Chyba tak, staram się uchylać od zewnętrznych ocen. Dość mam własnych wątpliwości, nie wyglądam cudzych. Chyba jestem zbytnio czuły na krytykę. Mój wewnętrzny krytyk aż nadto mi wystarcza. To ktoś chorobliwie podejrzliwy, nie wierzy nawet pochwałom. Wydając tomiki nakładem własnym, zapewniam mu względny komfort. Poezja nie tylko, jak dawniej, opisuje świat w słowach spiętych regułami metrum, nie tylko wyraża myśli i uczucia poety, nie tylko zdumiewa i bawi jak u surrealistów, nie tylko myszkuje i odkrywa nowe przylądki jak u awangardzistów, ale też wydobywa, wydobywa z poety skojarzenia, obrazy, myśli, których się w sobie nawet nie spodziewał, o których nic wcześniej nie wiedział. To najbardziej intymna funkcja i zdolność poezji, dla poszczególnego poety bodaj najcenniejsza. Proces powstawania wiersza przypomina narodziny z wody komara, potrafi samego poetę zadziwić, ukończony wiersz często go zadziwia, zaskakuje. Dzieje się tak może dlatego, że w jego powstaniu ma udział ten drugi współtwórca, język. To zaskoczenie poety porównałbym, może zbyt śmiało, do sytuacji człowieka, który się budzi i przypomina sobie poranny sen. Skąd ty się wziąłeś? Śniłem cię, owszem, ale chyba nie ja cię wyśniłem, nawet nie umiałbym, nie mam aż takiej wyobraźni, nie wpadłbym na te wszystkie niezwykłe obrazy, skojarzenia. Podobnie poeta, choć na skromniejszą miarę, bywa własnym wierszem zadziwiony. Nie spodziewał się po sobie takiego owocu. Czuje radość, jak rzemieślnik-artysta zadowolony z doskonale wykonanego przedmiotu, jakiego wcześniej nie było na świecie, radość bliską niekiedy euforii, choćby i takiej, która już nazajutrz się rozwiewa i zmienia w smutek porażki.
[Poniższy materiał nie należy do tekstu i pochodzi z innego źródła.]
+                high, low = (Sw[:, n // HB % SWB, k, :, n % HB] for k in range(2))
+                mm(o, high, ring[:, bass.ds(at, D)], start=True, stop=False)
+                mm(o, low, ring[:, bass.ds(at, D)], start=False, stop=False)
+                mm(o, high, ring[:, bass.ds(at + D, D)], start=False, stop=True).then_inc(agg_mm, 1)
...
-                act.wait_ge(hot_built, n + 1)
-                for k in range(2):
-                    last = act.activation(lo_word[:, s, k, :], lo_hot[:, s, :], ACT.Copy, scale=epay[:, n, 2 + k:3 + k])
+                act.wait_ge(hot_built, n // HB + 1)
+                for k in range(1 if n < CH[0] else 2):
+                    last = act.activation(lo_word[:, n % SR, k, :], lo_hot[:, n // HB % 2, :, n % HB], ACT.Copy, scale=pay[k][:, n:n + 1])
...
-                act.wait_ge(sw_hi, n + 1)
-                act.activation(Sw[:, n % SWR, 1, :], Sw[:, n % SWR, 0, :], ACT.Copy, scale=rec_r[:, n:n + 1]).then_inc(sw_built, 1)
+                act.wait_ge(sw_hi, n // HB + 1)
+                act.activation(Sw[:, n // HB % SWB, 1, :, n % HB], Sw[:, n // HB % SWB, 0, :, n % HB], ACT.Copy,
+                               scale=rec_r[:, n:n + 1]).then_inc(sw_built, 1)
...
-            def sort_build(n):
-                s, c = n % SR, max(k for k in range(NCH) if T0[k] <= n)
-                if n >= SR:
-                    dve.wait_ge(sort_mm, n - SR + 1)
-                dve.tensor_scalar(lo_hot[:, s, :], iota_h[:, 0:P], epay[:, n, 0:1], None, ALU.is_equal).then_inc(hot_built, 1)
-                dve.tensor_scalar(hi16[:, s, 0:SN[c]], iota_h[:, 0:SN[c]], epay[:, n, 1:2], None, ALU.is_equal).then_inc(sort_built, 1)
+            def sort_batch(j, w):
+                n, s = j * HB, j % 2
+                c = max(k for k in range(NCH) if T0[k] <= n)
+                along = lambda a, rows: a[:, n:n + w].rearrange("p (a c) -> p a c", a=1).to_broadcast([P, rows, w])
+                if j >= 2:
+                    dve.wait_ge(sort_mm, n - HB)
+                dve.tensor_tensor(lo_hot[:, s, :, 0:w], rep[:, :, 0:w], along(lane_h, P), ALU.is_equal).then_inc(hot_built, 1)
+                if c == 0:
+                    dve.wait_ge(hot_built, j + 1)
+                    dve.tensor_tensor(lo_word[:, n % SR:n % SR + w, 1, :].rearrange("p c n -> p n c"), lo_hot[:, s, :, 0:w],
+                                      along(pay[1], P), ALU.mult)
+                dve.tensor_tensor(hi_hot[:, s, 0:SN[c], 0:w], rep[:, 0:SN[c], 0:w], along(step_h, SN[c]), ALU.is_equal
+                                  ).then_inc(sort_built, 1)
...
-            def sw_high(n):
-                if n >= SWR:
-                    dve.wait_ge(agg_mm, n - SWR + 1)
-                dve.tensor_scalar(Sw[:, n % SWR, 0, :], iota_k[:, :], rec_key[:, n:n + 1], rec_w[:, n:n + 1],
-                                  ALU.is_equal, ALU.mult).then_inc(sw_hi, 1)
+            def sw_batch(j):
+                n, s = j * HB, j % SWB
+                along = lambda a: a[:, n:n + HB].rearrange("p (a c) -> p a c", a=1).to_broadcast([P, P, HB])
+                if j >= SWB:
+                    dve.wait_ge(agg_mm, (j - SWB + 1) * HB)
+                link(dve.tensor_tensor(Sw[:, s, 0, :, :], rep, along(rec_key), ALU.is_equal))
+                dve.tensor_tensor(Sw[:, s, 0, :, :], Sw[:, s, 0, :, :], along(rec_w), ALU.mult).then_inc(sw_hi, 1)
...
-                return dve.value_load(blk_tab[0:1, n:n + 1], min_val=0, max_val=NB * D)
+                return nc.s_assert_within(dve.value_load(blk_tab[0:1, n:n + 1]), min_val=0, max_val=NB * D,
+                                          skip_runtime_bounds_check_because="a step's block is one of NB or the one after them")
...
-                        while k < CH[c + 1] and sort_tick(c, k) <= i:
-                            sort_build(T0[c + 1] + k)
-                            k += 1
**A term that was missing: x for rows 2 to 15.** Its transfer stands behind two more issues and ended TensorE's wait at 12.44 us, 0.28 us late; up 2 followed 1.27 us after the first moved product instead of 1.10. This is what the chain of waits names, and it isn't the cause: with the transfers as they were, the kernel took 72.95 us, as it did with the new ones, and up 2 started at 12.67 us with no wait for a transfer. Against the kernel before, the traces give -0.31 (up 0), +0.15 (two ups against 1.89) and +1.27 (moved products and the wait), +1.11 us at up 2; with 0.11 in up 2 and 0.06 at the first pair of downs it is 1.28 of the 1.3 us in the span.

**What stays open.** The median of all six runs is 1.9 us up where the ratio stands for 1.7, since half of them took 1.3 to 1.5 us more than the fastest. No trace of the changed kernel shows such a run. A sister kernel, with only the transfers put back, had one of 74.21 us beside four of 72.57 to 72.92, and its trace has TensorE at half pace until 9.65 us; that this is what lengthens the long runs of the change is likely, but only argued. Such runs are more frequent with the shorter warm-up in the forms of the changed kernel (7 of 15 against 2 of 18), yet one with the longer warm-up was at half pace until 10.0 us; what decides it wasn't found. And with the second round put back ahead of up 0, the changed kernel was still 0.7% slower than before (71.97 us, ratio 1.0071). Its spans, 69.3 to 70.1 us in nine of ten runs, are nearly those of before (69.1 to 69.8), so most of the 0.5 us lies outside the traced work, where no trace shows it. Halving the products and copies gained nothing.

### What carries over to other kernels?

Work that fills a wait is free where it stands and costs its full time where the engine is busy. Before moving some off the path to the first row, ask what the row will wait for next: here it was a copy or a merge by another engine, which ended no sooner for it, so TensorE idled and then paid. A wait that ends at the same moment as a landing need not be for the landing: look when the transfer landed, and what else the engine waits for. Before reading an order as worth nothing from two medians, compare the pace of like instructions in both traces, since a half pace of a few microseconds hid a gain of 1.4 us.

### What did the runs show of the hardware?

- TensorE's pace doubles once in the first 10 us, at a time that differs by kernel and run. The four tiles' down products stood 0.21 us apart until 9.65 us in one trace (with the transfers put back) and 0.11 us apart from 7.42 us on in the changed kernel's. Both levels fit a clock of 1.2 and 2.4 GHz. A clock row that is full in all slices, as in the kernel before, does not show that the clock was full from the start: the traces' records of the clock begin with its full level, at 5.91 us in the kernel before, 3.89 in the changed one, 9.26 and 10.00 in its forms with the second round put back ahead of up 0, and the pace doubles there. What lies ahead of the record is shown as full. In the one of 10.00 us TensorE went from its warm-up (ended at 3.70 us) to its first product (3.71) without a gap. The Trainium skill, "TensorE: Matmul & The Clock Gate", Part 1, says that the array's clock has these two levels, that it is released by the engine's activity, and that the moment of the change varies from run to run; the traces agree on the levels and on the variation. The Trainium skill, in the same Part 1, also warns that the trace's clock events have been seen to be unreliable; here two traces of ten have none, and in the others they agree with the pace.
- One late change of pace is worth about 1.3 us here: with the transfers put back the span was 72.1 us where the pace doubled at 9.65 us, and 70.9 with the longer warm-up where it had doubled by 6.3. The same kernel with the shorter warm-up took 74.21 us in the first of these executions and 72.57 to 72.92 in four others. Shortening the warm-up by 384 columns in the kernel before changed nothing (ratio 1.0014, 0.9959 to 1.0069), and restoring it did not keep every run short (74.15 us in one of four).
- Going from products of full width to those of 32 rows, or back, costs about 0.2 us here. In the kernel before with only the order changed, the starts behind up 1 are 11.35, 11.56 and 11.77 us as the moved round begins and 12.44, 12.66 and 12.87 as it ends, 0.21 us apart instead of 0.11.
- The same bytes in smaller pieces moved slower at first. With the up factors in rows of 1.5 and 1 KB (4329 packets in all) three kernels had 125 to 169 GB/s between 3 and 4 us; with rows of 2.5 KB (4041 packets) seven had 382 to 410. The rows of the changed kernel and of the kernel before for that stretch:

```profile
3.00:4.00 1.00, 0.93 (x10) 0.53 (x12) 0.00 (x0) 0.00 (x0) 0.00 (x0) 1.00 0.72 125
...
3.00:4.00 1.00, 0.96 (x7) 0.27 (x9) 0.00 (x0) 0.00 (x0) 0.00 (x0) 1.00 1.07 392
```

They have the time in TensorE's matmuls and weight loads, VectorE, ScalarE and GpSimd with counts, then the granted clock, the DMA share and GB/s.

Podążajmy nadal szlakiem paradoksów twojego pisarstwa. Twoja relacja z Bogiem należy do najbardziej ważących. „Prawdziwy ateista z bliskimi kontaktami z Bogiem” – tak dokładnie definiujesz swoją postawę w jednym z wierszy. Monolog z Nim, który jest zarazem dialogiem, słyszalny jest w całym twoim twórczym dorobku i wyraziście zaznacza się w Apelu wieczornym, choćby w przejmującej do głębi modlitwie niewierzącego Kwiaty w oknie czy w Wierszu wielkanocnym. Rzetelnie przygotowałeś się do tej rozmowy, wiem, że z ciekawością czytasz dzieła teologiczne. Zastanawiające jest to, że zakomunikowanie światu twego stosunku do Boga rozmowy z Nim nie przerwało, jakbyś nie chciał lub nie był w stanie się od niej uwolnić…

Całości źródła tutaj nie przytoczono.